Lagrangian equations of motion. Conservation laws

This chapter addresses the invariance of the Lagrangian equations of motion under the coordinate to transformation, the transformation of the energy and generalised momenta under the coordinate transformation. The integrals of motion for a particle moving in the field with a given symmetry to the Noether’s theorem, the Lagrangian functions, and the Lagrangian equations of motion for the electromechanical system. The authors also discuss the influence of constraints and friction on the motion of a system, the virial theorem and its generalization in the presents of a magnetic field, and an additional integral of motion for a system of three interacting particles.

Integration of one-dimensional equations of motions

If the potential energy is independent of time, the energy of the system remains constant during the motion of a closed system. A system with one degree of freedom allows for the determination of the law of motion in quadrature. In this chapter, the authors consider motion of the particles in the one-dimensional fields. They discuss also how the law and the period of a particle moving in the potential field change due to adding to the given field a small correction.

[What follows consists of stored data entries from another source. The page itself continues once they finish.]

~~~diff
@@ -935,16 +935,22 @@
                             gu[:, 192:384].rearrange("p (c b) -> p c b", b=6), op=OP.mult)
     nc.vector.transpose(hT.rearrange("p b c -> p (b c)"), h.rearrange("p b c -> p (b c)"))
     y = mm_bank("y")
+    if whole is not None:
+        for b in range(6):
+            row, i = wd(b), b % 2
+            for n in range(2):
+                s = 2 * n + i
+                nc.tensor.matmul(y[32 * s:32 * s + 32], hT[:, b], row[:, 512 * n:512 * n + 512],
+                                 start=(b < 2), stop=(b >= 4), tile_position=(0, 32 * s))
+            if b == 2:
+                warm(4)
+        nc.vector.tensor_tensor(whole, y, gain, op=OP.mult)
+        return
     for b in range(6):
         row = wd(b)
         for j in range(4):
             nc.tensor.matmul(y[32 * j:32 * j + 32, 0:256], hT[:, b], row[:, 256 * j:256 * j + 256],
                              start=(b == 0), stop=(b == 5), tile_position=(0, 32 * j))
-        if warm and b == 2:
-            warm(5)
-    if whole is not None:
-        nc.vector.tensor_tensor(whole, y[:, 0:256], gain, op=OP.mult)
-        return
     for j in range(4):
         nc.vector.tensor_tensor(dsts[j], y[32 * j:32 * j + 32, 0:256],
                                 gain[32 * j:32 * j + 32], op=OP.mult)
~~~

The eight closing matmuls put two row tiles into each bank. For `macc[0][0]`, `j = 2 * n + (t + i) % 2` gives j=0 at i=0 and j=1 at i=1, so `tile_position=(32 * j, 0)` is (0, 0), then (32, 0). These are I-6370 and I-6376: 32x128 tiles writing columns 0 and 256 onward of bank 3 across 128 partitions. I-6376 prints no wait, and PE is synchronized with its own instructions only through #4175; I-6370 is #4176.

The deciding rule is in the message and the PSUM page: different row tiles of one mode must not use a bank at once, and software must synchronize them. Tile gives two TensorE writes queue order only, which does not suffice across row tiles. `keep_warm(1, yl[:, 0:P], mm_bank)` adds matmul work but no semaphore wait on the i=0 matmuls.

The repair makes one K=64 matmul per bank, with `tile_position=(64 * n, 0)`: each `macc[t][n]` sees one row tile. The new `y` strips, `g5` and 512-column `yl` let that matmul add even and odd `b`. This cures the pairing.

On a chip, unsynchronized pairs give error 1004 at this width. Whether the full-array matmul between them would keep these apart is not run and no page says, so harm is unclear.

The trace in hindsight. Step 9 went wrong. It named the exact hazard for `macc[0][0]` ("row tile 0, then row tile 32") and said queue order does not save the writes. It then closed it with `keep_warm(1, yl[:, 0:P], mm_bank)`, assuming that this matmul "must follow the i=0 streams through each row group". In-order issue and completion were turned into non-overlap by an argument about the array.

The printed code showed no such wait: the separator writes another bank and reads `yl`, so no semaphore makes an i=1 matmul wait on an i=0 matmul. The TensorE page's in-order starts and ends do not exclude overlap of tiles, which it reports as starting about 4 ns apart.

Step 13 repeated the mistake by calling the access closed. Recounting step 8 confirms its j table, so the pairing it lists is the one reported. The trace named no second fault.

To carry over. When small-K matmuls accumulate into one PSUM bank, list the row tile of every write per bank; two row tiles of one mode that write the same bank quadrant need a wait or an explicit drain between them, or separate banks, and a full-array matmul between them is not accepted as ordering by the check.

Small oscillations of systems with several degrees of freedom

This chapter addresses the free and forced oscillations of simple systems (with two or three degrees of freedom), the free oscillations of systems with the degenerate frequencies, and the eigen-oscillations of the electromechanical systems. This chapter also studies the oscillations of more complex systems using orthogonality of eigenoscillations and the symmetry properties of the system, the free oscillations of an anisotropic charged oscillator moving in a uniform constant magnetic field, and the perturbation theory adapted for the small oscillations. Finally, the chapter addresses oscillations of systems in which gyroscopic forces act and the eigen-oscillations of the simple molecules.

Adiabatic invariants

This chapter addresses the adiabatic invariant for a mathematical pendulum, a model of a “gas” consisting of a single molecule in a piston, adiabatic approximation, and a simplified model of an ion H2+. The chapter also discusses the connection between the volume and the pressure of a gas consisting of particles inside an elastic cube, the adiabatic invariants for a charged anisotropic harmonic oscillator in a uniform magnetic field, a magnetic trap, and the action and angle variables for the simple systems.

Canonical transformations

This chapter addresses the canonical transformation defined by the given generating function, the rotation in the phase space as a canonical transformation, and themovement of the system as a canonical transformation. The chapter also discusses using the canonical transformations for solving the problems of the anharmonic oscillations and using the canonical transformation to diagonalize the Hamiltonian function of an anisotropic charged harmonic oscillator in a magnetic field. Finally, the chapter addresses the canonical variables which reduce the Hamiltonian function of the harmonic oscillator to zero and using them for consideration of the system of the harmonic oscillators with the weak nonlinear coupling.

The Hamiltonian equations of motion. Poisson brackets

This chapter addresses invariance of the Hamiltonian function under a given transformation and the conservation law, the Hamiltonian function for the beam of light, the motion of a charged particle in a nonuniform magnetic field, and the motion of electrons in a metal or semiconductor. The chapter also discusses the Poisson brackets and the model of the electron and nuclear paramagnetic resonances, the Poisson brackets for the components of the particle velocity, and the “hidden symmetry” of the hydrogen atom.

Oscillations of linear chains

This chapter addresses chain of particles connected by springs as the simplest models used in theory of solids, the travelling and standing waves on a chain, and the free and forced oscillations of N particles which are connected by springs and which can move either along a straight line or along a ring. The chapter also addresses the free and forced oscillations of 2N particles, alternating either with masses or with elastic constants; the free and forced oscillations of the artificial line with inductances and capacitors; and the elastic rod as the limiting case of the system of N particles connected by spring in the limit N tends to infinity.

Small oscillations of systems with one degree of freedom

This chapter addresses the small free oscillations for particle moving near the minimum of the potential energy, an oscillator with friction under action of a given force, and the stable oscillations of an oscillator which is acted upon by a periodic force. The authors also discuss the differential cross section for the oscillator which excited to an given energy by a fast particle and a harmonic oscillator in the field of the travelling wave.

Scattering in a given field. Collision between particles

This chapter addresses the differential and total cross section for the scattering of particles by central field, the scattering of particles by the fixed to ellipsoid, and the small angles scattering of particles by central field as well as a dipol. The authors also discuss the cross section for the process where a particle falls towards the centre of the field, decay of particles and the distribution of the secondary particle, and the change in intensity of a beam of particles travelling through a volume filled with absorbing centres.

The Hamilton–Jacobi equation

This chapter discusses the motion of particles which are scattered by and fall towards the center of the dipol, the motion of a particle in the Coulomb and the constant electric fields, and a particle inside a smooth elastic ellipsoid. The chapter also addresses the trajectory of a particle moving in the field of two Coulomb centres and a beam of electrons inside a short magnetic lens.